前回の記事『ウェブサイトの情報を構造化する5つのパターン』に引き続き、ウェブサイトの情報設計についての勉強エントリーです。今回は、ウェブサイトで公開する情報、コンテンツをどのように定義するか。
情報設計の三要素 : Context, Content, Users
『 Information Architecture for the World Wide Web 3e(Chapter2, p.10)』では、情報アーキテクチャを構成する要素として、Context, Content, Users をあげています。

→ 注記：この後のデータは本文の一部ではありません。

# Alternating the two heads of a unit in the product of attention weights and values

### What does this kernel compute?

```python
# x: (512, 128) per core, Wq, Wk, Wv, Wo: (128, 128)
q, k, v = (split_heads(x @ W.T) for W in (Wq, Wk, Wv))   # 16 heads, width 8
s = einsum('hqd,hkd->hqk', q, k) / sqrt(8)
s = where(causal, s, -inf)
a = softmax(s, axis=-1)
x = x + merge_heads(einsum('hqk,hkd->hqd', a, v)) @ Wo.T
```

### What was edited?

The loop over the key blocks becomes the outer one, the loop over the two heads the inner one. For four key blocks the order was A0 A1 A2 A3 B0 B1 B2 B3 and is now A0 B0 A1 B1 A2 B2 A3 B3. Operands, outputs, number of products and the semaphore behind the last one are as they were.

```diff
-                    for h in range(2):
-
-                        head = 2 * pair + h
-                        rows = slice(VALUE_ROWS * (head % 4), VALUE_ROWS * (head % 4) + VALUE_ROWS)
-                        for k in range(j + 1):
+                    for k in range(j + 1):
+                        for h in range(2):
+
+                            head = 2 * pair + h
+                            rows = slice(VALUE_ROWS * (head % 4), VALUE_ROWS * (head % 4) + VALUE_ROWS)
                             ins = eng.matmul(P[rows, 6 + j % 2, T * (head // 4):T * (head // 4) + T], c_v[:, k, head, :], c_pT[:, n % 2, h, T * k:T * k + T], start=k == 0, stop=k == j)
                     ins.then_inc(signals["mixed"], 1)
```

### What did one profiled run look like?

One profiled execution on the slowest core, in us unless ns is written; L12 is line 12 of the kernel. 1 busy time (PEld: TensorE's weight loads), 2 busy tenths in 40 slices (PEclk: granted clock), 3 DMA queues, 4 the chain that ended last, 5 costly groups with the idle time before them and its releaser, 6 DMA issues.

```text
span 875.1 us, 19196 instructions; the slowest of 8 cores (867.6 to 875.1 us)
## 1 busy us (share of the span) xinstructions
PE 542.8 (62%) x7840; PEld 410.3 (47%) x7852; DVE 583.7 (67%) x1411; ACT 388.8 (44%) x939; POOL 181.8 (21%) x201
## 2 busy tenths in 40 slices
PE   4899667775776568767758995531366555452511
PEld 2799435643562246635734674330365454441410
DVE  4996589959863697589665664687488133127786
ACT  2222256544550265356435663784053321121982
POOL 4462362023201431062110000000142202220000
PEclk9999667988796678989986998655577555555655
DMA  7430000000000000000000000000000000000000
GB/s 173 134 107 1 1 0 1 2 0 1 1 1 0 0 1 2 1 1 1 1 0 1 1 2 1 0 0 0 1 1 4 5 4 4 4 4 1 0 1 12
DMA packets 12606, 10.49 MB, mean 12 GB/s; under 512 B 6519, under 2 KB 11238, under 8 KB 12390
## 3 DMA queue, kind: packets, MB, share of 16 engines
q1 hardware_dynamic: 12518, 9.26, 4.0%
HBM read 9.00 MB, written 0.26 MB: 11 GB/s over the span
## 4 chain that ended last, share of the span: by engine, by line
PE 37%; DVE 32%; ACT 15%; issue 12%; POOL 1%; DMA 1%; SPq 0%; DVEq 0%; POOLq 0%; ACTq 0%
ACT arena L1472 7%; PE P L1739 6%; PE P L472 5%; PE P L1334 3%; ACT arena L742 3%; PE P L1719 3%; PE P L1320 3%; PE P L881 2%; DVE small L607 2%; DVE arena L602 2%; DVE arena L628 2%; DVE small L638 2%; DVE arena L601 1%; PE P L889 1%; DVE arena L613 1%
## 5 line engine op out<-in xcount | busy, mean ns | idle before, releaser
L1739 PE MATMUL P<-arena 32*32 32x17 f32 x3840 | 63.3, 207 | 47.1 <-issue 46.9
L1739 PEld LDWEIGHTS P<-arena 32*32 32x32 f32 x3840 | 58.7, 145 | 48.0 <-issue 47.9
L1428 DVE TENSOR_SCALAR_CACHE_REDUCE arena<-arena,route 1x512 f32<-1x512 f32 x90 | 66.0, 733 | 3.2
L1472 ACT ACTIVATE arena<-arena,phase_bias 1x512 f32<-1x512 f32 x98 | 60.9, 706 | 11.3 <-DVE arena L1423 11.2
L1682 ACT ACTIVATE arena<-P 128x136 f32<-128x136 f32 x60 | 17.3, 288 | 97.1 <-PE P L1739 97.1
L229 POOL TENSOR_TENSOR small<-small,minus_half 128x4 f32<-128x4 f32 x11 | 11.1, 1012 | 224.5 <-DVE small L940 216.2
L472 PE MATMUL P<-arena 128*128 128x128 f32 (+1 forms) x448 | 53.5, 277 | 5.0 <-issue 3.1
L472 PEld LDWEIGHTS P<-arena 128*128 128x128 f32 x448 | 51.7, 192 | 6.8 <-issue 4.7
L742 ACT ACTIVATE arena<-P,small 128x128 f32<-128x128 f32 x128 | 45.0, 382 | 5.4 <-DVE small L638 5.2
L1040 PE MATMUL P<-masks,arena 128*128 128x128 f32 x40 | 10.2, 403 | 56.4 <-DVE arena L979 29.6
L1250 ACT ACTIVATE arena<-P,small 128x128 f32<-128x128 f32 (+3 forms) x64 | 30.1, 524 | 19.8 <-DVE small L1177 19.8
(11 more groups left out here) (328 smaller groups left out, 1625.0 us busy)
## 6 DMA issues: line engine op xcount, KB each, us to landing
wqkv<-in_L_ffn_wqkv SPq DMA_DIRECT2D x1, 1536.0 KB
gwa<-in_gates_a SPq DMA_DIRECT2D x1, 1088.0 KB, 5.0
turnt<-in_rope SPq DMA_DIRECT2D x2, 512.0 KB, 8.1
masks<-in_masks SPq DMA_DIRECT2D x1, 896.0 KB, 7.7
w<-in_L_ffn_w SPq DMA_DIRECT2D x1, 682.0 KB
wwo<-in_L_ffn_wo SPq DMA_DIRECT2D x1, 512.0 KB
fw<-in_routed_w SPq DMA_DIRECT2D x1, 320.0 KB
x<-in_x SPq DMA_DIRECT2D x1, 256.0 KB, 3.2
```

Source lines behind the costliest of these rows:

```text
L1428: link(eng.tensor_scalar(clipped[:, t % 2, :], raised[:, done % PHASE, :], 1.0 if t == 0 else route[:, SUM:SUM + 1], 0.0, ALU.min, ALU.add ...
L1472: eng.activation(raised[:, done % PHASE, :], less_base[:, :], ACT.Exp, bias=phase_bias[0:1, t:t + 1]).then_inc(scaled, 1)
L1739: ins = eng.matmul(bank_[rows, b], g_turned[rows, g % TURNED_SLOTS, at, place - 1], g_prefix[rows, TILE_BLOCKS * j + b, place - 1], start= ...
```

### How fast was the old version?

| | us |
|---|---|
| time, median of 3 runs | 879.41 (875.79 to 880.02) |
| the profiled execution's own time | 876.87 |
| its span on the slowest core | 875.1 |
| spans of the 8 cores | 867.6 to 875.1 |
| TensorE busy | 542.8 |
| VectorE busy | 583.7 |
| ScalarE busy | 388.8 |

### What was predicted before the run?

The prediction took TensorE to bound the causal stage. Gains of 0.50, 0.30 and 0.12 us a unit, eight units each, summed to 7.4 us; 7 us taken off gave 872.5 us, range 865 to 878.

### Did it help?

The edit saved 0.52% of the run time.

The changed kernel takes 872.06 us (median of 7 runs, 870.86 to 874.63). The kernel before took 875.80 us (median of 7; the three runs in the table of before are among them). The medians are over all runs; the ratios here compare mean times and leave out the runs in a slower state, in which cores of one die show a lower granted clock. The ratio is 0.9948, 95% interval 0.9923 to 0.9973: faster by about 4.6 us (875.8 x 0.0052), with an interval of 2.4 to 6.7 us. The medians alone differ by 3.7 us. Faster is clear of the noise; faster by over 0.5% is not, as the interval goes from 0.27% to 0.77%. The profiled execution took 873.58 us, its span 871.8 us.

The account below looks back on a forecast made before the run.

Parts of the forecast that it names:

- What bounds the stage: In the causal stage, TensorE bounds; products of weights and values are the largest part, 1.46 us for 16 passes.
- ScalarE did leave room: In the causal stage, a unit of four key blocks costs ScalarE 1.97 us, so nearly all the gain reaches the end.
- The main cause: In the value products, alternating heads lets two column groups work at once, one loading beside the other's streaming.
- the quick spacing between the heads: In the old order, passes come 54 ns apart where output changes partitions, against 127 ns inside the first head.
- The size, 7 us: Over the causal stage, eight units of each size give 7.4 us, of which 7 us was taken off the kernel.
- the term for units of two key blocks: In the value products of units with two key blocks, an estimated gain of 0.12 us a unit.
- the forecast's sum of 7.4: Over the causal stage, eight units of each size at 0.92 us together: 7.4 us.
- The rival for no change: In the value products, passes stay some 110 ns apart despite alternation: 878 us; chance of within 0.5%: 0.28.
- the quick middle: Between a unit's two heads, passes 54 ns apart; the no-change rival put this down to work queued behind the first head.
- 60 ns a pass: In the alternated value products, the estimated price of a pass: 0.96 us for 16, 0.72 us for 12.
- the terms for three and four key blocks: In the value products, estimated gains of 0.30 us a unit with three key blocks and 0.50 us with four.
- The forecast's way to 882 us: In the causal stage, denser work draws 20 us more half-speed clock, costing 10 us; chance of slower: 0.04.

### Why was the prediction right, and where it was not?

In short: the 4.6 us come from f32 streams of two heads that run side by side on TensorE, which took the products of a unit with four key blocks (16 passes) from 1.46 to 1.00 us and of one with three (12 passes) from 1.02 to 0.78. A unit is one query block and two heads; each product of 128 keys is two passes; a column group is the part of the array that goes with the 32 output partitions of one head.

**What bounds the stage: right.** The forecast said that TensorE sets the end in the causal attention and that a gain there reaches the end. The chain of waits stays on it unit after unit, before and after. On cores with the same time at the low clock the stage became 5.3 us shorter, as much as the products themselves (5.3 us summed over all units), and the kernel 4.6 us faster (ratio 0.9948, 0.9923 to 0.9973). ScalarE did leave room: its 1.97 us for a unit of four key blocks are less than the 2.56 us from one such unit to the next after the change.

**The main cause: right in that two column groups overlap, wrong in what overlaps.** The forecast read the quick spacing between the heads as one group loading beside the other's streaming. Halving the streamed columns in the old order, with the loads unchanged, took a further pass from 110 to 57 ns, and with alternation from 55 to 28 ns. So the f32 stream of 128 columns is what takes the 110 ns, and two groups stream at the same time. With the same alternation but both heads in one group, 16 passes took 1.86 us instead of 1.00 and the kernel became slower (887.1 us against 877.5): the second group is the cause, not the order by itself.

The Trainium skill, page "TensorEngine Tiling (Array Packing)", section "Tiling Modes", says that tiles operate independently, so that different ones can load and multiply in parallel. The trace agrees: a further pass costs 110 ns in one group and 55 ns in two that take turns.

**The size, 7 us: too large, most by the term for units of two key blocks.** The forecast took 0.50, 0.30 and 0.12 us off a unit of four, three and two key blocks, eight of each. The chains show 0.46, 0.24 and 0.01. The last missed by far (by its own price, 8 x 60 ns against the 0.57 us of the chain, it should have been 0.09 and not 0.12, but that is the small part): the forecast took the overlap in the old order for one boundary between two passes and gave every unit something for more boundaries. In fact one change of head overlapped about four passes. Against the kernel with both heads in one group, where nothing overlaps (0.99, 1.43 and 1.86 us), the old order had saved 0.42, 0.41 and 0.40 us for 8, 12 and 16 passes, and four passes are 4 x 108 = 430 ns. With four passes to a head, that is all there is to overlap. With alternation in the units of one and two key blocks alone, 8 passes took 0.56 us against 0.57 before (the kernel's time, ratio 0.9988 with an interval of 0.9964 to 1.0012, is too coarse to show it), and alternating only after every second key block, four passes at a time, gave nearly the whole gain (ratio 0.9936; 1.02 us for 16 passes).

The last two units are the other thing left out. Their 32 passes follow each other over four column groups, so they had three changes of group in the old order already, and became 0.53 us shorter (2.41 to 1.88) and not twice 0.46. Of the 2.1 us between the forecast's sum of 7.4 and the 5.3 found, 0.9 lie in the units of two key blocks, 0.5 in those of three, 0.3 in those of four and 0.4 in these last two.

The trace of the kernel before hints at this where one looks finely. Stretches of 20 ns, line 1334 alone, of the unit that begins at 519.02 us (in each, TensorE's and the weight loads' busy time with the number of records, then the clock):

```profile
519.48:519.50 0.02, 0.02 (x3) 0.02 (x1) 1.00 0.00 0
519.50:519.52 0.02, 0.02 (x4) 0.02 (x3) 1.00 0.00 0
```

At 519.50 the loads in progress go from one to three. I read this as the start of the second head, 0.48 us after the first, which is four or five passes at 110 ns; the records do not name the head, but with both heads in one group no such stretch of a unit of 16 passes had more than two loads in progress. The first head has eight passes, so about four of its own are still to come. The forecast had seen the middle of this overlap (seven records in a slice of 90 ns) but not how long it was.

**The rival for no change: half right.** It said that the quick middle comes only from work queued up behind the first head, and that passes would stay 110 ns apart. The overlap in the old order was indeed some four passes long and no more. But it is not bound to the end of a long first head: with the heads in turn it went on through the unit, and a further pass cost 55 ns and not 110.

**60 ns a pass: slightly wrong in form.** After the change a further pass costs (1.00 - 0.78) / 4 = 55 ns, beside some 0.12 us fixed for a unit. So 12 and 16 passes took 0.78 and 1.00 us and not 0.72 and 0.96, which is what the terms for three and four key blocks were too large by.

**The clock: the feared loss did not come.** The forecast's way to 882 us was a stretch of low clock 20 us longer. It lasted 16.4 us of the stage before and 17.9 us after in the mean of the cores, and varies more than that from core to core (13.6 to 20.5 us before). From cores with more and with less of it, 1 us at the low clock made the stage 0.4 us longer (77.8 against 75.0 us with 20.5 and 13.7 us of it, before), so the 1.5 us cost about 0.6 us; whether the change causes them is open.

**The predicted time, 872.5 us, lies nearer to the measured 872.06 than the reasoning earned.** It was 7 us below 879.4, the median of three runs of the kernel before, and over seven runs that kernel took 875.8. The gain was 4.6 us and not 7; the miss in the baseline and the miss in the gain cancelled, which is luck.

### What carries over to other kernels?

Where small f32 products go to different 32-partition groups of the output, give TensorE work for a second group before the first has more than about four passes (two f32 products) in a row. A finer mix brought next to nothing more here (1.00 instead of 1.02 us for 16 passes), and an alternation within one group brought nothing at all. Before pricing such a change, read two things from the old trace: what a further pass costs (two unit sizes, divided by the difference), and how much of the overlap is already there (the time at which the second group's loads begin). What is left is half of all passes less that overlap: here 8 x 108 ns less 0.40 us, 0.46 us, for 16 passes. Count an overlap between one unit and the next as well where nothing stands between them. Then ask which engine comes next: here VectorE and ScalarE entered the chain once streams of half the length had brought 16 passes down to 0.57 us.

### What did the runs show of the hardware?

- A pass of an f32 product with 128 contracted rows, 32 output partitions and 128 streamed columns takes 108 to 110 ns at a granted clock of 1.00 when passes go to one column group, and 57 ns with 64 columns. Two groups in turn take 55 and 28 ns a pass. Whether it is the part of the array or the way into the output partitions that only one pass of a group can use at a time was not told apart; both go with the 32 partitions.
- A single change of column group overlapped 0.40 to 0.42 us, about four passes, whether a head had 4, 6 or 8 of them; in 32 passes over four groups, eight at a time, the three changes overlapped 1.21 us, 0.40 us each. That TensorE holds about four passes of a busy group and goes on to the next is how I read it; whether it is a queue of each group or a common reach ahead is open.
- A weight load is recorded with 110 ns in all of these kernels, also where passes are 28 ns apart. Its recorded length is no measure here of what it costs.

Context は、ウェブサイトを運営する組織が、何を目標としているのか、その組織としてのミッションをベースに組み立てられます。どのような方法で、何の価値を生み、また、どういった組織文化をもっているのか。さらには、(企業であれば)他社に比べて、どうユニークなのか。今は何が強みで、将来的にどこに向かっているのか。あるいは、人員、技術、予算面などでの制約や、必要なプロセスなどの制限事項も含まれます。そのような、個々の組織のコンテキストにあわせて情報設計がなされるべきであると。
User は、ウェブサイトを訪れるユーザーや、サービスの顧客が、どのような属性をもっているのか。いつ、どのようにウェブサイトを利用しているか。そして、最も重要なのは、どのような情報を、ユーザーが求めているのか。
Content
Content については、以下の6つの側面から定義づけられている(Chapter2, p.13)。
- Ownership(所有者)
誰がそのコンテンツを作成し、管理するのか。一部門で集中しておこなうのか、各部門に分散しているのか。社外のコンテンツも含まれるか?ライセンスは? - Format(フォーマット)
コンテンツの形式。文章、写真、ビデオ、あるいはMS WordやPDFなどの特定のファイル形式など。 - Structure(構造)
コンテンツは、その種類によって独自の構造を持っている。例えば、100文字足らずの重要なメモもあれば、何百ページにおよぶ製品マニュアルもある。 - Metadata(メタデータ)
既存のコンテンツが、どの程度、分類されているか。カテゴリーやタグ付けはされているか。そこで使われている用語は統一、管理されているか。現状の管理体系を、ウェブサイトでのコンテンツ整理にも役立てる。 - Volume(量)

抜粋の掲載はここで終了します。